SAFE PREDICTIONS FOR THE YEAR.

Someone will write about the extraordinary characteristic of the Season, whether it be warm or cold.

There will be a Political Crisis in Paris on the average of once in every six weeks.

The German Emperor will continue his tours, to the great inconvenience of the Crowned Heads he favours with a visit.

Mr. Gladstone will lecture, write articles to the Magazines, fell trees, and govern the country, as per usual.

Someone will get a trifle tired of Home Rule, the Channel Tunnel, and General Booth.

A few persons will leave Europe for America, to see the Chicago Exhibition.

A crowd (more or less) will attend the Oxford and Cambridge Boat-race, the Derby, and the Private View at the Royal Academy.

Mrs. Smith (after having been presented by My Lady Brown) will present Miss Smith, Miss Elfrida Smith, and Miss Victoria Alexandra Smith, at Her Majesty's Drawing-Room.

Mr. and Mrs. Portland Snooks will give a dinner-party, which will be reported in the Society papers.

The First Nights at the Lyceum will be amongst the features of the Season.

There will be several failures at the Theatres, and also a success or two.

There will be half a dozen full-dress debates in the House of Commons, and as many important divisions.
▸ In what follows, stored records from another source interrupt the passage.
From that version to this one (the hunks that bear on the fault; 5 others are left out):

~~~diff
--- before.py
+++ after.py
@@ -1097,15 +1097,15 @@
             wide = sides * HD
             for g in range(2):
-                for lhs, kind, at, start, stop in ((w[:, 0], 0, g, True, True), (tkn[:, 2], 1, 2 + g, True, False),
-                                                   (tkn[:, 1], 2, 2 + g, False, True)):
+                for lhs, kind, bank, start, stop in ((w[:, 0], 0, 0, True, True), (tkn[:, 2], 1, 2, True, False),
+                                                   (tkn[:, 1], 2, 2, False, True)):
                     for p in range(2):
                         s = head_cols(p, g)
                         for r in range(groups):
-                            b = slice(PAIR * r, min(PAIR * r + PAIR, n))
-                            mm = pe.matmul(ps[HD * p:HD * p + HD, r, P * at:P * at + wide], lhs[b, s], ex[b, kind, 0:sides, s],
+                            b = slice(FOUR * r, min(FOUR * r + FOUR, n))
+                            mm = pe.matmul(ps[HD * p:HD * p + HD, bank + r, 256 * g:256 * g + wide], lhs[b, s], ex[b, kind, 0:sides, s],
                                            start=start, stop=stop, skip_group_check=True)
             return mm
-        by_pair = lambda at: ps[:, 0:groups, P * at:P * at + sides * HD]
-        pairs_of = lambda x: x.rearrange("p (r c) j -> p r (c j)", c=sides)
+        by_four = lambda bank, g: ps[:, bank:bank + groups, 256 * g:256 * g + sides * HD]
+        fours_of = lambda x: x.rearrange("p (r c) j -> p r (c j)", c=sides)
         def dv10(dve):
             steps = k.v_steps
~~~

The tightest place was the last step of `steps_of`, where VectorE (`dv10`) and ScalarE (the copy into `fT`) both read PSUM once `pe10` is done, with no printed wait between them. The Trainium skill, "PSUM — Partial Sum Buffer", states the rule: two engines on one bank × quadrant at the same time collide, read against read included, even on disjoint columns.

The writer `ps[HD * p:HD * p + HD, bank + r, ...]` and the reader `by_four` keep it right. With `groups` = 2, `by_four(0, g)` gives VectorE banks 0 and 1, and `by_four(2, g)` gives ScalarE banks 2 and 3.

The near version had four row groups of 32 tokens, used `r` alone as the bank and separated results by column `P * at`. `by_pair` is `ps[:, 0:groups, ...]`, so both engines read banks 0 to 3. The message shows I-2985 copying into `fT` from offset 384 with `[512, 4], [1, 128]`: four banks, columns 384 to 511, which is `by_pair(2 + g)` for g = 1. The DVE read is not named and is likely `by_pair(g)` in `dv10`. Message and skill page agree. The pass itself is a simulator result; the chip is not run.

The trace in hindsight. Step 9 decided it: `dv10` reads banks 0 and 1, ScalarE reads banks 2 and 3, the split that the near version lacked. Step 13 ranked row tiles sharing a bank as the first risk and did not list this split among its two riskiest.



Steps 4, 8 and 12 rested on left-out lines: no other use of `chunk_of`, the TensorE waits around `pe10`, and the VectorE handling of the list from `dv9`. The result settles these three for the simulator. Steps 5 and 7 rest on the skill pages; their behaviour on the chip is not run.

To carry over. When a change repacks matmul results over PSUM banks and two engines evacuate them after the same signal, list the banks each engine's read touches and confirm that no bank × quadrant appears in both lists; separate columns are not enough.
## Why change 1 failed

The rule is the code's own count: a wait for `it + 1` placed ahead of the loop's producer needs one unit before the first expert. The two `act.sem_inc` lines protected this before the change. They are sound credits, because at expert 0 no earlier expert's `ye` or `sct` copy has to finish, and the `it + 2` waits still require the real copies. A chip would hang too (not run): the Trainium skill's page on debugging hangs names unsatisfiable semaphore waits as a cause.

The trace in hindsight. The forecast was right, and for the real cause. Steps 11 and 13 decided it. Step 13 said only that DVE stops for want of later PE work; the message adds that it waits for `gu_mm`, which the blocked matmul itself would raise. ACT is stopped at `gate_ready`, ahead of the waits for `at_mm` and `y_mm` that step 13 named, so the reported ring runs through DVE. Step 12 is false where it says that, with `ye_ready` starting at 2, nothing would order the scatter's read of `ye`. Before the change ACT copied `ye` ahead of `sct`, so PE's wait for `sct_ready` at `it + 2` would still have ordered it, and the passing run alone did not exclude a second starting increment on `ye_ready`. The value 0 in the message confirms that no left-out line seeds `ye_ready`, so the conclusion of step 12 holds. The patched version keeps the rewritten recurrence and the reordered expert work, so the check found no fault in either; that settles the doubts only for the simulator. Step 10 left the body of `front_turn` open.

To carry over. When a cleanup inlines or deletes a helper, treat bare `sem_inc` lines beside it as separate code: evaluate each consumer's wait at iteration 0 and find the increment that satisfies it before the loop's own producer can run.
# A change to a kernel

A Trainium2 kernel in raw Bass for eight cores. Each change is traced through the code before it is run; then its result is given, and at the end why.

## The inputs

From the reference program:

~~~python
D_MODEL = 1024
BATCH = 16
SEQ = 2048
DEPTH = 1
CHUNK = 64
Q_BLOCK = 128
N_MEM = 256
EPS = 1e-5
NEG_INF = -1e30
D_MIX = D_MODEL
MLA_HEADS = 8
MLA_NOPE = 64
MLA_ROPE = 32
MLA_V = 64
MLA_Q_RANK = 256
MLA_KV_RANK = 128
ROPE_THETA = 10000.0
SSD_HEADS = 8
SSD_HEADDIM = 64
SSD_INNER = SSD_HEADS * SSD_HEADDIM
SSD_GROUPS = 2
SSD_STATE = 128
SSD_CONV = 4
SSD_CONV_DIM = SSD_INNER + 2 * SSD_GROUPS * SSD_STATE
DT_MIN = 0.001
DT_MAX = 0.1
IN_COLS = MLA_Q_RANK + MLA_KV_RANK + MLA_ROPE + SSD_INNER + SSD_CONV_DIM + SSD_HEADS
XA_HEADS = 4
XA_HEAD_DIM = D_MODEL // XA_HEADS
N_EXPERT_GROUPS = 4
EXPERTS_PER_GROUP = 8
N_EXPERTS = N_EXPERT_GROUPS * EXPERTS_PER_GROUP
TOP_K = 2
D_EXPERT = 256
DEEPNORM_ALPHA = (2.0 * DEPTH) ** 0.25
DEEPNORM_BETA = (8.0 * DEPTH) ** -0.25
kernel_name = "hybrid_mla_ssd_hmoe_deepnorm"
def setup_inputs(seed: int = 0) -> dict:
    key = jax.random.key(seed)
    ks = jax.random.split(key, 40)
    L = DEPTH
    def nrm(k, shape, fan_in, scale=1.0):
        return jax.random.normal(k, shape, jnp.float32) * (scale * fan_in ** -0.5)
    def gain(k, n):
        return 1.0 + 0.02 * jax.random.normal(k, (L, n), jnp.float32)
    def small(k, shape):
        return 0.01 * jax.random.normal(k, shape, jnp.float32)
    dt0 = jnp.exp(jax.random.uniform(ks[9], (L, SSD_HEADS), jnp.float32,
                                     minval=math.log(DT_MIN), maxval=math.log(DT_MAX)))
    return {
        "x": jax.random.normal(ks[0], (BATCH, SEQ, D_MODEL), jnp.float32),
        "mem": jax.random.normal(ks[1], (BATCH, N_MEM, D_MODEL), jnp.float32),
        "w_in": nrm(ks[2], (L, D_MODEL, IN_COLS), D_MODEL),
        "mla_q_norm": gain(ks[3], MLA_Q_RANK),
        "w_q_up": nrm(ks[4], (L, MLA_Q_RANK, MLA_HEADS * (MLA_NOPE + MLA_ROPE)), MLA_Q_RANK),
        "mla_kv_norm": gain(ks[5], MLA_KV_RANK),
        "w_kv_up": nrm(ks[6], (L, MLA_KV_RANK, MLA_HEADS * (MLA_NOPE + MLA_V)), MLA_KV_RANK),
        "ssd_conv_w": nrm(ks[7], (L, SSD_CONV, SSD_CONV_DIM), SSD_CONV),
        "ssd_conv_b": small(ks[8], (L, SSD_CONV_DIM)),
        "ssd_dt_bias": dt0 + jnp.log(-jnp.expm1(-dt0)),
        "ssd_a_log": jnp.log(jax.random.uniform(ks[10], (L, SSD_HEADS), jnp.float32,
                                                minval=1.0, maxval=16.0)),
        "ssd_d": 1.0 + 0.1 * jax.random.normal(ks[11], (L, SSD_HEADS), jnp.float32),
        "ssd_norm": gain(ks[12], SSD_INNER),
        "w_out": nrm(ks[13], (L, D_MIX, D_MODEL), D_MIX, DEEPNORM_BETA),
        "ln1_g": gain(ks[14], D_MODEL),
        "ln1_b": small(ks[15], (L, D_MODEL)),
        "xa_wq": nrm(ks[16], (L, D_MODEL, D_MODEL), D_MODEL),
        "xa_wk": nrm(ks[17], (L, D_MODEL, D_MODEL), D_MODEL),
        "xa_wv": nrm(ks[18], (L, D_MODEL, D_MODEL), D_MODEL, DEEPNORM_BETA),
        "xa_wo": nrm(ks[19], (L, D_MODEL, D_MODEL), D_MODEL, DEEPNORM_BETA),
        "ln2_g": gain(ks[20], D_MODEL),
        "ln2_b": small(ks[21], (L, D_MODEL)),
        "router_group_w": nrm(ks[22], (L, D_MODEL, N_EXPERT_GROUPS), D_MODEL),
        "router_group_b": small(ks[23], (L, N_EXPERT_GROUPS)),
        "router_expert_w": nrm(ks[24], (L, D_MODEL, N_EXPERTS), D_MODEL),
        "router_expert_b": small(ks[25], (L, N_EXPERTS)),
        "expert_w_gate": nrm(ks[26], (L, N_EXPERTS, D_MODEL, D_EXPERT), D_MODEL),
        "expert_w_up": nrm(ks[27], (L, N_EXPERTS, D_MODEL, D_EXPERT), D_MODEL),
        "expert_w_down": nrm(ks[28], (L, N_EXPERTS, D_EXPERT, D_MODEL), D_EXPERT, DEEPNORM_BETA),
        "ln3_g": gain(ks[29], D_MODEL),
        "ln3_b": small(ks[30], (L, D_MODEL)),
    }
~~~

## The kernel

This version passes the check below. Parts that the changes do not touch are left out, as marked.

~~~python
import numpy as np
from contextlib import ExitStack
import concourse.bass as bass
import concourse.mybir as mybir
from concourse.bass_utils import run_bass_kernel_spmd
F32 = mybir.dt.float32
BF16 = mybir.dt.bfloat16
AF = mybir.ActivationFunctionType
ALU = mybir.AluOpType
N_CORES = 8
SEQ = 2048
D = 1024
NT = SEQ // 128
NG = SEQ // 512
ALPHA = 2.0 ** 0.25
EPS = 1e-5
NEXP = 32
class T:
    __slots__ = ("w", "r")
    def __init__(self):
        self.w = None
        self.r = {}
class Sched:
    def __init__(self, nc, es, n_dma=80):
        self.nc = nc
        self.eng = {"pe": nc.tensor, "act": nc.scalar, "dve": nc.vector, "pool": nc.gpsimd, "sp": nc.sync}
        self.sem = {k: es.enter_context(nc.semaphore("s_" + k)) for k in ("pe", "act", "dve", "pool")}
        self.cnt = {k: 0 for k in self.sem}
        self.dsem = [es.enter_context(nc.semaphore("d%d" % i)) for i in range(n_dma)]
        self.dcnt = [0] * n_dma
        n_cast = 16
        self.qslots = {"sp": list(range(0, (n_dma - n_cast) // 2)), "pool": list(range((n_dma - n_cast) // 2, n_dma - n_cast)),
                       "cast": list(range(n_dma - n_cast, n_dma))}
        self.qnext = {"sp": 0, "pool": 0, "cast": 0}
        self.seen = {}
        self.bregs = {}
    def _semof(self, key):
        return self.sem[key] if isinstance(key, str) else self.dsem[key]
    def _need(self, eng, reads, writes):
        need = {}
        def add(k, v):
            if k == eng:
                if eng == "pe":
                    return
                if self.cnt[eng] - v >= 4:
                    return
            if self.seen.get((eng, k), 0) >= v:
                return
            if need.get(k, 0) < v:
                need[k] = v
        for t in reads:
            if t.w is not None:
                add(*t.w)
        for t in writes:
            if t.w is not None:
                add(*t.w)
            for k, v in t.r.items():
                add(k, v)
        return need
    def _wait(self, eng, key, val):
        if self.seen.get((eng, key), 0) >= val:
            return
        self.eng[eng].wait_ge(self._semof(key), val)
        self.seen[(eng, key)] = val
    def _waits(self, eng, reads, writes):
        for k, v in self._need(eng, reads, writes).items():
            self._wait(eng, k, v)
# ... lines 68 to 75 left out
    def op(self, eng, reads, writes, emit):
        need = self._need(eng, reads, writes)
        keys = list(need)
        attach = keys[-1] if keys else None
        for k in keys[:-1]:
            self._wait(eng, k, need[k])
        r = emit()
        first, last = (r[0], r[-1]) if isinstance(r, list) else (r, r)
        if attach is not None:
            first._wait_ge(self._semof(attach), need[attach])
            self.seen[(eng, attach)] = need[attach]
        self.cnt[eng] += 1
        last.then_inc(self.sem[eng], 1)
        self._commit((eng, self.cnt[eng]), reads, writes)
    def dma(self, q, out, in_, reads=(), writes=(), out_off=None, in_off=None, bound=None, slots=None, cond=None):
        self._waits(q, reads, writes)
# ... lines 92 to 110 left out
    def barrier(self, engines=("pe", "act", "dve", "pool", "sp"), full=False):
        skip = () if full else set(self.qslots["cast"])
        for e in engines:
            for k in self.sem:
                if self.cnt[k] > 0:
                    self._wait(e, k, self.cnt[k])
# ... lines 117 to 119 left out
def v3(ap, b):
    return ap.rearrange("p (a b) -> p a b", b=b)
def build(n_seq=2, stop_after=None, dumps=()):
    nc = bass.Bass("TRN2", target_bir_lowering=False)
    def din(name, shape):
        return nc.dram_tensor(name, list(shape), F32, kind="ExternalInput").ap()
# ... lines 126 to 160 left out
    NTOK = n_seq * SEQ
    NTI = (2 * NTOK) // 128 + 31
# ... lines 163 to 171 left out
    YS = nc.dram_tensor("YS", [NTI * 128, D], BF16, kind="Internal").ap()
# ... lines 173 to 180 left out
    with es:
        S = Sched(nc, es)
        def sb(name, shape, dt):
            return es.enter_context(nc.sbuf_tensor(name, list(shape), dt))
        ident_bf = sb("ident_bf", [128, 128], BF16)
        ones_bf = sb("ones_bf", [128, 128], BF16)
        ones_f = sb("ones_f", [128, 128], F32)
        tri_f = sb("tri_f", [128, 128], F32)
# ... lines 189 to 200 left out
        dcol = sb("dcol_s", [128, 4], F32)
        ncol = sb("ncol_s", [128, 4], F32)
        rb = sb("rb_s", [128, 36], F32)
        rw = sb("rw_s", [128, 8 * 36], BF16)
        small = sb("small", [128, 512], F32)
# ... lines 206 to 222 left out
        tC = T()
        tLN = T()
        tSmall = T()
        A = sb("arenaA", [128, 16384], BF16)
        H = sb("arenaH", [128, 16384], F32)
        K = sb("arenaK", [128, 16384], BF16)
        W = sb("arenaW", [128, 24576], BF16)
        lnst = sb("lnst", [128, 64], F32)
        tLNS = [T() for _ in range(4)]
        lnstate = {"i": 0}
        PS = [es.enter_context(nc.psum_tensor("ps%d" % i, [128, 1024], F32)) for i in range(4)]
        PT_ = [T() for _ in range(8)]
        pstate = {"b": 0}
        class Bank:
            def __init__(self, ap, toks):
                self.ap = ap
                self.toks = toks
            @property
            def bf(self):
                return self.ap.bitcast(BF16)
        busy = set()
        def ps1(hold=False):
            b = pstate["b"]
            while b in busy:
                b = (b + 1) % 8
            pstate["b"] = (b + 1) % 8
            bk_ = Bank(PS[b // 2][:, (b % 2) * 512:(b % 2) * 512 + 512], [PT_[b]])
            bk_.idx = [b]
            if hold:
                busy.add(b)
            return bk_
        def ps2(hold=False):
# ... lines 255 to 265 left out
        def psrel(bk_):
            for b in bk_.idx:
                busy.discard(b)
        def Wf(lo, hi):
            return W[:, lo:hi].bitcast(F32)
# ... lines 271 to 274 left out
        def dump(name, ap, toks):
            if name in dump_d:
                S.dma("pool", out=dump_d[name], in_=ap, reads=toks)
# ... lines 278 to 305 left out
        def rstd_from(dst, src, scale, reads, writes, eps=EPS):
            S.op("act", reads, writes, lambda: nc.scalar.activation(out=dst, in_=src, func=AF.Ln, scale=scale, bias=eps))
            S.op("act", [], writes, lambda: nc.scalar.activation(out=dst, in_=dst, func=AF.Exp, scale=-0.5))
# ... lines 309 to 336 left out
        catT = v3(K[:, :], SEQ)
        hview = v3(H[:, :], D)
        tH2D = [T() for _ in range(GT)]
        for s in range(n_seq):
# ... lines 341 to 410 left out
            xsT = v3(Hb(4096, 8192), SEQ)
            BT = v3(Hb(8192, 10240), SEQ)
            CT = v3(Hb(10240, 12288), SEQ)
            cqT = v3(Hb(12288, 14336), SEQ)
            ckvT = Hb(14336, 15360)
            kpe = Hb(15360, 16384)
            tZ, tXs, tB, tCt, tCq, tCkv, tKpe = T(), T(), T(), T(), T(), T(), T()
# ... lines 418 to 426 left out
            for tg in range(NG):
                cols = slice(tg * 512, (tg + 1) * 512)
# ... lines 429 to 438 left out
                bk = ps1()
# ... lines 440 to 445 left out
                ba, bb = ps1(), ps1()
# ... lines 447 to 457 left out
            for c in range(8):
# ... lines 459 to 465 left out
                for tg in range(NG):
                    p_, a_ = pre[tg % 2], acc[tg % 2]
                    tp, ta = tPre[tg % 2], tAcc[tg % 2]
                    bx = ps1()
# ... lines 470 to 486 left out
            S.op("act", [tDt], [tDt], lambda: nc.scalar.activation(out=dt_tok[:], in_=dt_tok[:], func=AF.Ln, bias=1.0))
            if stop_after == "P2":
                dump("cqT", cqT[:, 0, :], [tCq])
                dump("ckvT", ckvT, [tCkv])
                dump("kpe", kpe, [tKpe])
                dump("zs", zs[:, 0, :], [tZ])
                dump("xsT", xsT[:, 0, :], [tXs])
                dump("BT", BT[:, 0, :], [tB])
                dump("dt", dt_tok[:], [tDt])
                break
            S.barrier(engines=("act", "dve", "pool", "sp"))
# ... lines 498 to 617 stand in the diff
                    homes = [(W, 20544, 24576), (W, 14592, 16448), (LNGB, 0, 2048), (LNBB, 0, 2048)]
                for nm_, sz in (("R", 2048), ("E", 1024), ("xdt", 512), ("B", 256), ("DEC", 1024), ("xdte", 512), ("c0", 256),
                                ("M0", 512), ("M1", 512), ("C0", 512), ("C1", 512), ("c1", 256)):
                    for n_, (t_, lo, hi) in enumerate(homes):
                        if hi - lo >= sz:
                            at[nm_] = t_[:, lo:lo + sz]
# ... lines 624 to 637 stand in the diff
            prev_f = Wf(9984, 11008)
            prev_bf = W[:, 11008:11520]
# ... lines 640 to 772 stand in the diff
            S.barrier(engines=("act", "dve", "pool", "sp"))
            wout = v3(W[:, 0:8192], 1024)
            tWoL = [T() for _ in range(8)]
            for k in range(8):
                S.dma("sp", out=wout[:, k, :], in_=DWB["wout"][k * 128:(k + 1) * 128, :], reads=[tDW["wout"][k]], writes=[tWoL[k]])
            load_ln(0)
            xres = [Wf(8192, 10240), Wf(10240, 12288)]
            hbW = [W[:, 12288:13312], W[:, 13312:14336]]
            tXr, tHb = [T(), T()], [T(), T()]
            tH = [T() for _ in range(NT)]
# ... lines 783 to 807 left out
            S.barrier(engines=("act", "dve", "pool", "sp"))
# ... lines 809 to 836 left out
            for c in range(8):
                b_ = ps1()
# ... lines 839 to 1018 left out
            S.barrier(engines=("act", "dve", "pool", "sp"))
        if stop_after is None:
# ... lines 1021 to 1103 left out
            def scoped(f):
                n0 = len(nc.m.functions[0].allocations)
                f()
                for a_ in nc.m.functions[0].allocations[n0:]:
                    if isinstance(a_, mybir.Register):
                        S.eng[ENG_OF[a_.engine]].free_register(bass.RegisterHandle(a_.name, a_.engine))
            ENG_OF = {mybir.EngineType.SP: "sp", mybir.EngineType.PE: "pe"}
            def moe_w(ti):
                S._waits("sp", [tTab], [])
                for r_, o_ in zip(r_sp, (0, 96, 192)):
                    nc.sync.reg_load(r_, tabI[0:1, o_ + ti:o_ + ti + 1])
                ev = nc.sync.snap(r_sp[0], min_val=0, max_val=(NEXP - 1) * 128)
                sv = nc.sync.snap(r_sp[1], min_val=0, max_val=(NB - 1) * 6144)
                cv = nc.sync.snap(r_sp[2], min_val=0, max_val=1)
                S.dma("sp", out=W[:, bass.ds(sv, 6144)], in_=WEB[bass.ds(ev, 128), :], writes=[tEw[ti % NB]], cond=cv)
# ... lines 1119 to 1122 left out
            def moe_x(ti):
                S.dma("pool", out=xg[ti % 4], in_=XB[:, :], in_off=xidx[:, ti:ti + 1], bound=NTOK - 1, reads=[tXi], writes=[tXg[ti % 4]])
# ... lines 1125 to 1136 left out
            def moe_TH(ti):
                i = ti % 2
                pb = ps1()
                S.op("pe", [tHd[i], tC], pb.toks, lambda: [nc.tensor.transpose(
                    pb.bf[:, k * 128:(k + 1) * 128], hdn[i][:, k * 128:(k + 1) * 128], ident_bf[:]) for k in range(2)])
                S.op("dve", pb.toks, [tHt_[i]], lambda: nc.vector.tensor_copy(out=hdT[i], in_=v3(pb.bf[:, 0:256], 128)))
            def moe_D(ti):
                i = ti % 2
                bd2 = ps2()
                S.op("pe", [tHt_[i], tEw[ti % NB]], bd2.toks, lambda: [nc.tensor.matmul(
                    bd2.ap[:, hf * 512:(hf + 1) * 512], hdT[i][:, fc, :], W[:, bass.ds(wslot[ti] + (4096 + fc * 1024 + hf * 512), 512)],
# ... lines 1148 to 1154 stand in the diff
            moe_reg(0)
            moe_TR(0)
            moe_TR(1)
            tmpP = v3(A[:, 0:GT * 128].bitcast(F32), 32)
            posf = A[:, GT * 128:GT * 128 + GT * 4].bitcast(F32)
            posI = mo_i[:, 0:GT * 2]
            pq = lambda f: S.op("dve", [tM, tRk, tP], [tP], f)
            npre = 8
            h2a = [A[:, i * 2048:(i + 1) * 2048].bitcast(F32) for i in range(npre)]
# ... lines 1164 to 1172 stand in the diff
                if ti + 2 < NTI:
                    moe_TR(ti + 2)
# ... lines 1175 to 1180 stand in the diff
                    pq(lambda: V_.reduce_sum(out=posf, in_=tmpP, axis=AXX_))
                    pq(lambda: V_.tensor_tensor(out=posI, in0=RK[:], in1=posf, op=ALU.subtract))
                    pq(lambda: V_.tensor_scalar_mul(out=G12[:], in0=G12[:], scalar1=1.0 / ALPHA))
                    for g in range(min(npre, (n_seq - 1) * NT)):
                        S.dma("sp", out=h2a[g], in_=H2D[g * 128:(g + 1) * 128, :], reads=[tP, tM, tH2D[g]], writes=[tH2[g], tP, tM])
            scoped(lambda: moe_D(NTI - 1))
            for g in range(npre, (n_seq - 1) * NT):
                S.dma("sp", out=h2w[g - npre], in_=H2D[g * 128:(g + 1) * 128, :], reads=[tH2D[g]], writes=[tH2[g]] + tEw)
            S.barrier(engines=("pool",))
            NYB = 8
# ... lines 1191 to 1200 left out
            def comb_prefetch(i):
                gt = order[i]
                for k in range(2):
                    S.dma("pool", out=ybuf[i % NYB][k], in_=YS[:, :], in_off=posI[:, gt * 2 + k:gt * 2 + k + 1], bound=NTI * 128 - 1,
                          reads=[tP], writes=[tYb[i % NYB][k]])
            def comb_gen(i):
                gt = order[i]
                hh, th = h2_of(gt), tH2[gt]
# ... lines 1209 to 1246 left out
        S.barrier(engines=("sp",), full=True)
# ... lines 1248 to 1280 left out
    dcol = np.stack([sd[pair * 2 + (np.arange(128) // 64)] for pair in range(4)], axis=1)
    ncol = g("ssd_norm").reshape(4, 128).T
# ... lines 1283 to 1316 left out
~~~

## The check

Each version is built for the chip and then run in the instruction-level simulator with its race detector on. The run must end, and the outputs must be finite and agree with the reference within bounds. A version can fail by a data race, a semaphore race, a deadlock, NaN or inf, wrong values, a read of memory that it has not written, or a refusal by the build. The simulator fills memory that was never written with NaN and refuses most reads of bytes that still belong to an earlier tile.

The "Popular Budget" is sure, with some people, to be exceedingly unpopular.

The London County Council and the School Board will be censured by the Press.

There will be any number of railway "accidents," and avoidable "deaths by misadventure."

It will be discovered that the British Army is a myth, and that the British Navy is a snare and a delusion.

Parliament will be up in time for the partridges, even if a little late for the grouse.

Everyone will praise the United Kingdom as the land of the tourist, and promptly go abroad.

A subject of deep domestic importance will be discussed in the columns devoted to correspondence in the daily papers during the Silly Season.

A new Author will be discovered, and spring into great popularity with the Publishers, if not with the Public.

Out of every hundred novels, ten per cent. will be absorbed by the London Libraries, and the remainder carted off to the "Circulating Book Emporiums" at the seaside.

Someone will write his experiences, and expect someone else to read them.

A new Magazine will be started, to supply a want hitherto unsuspected.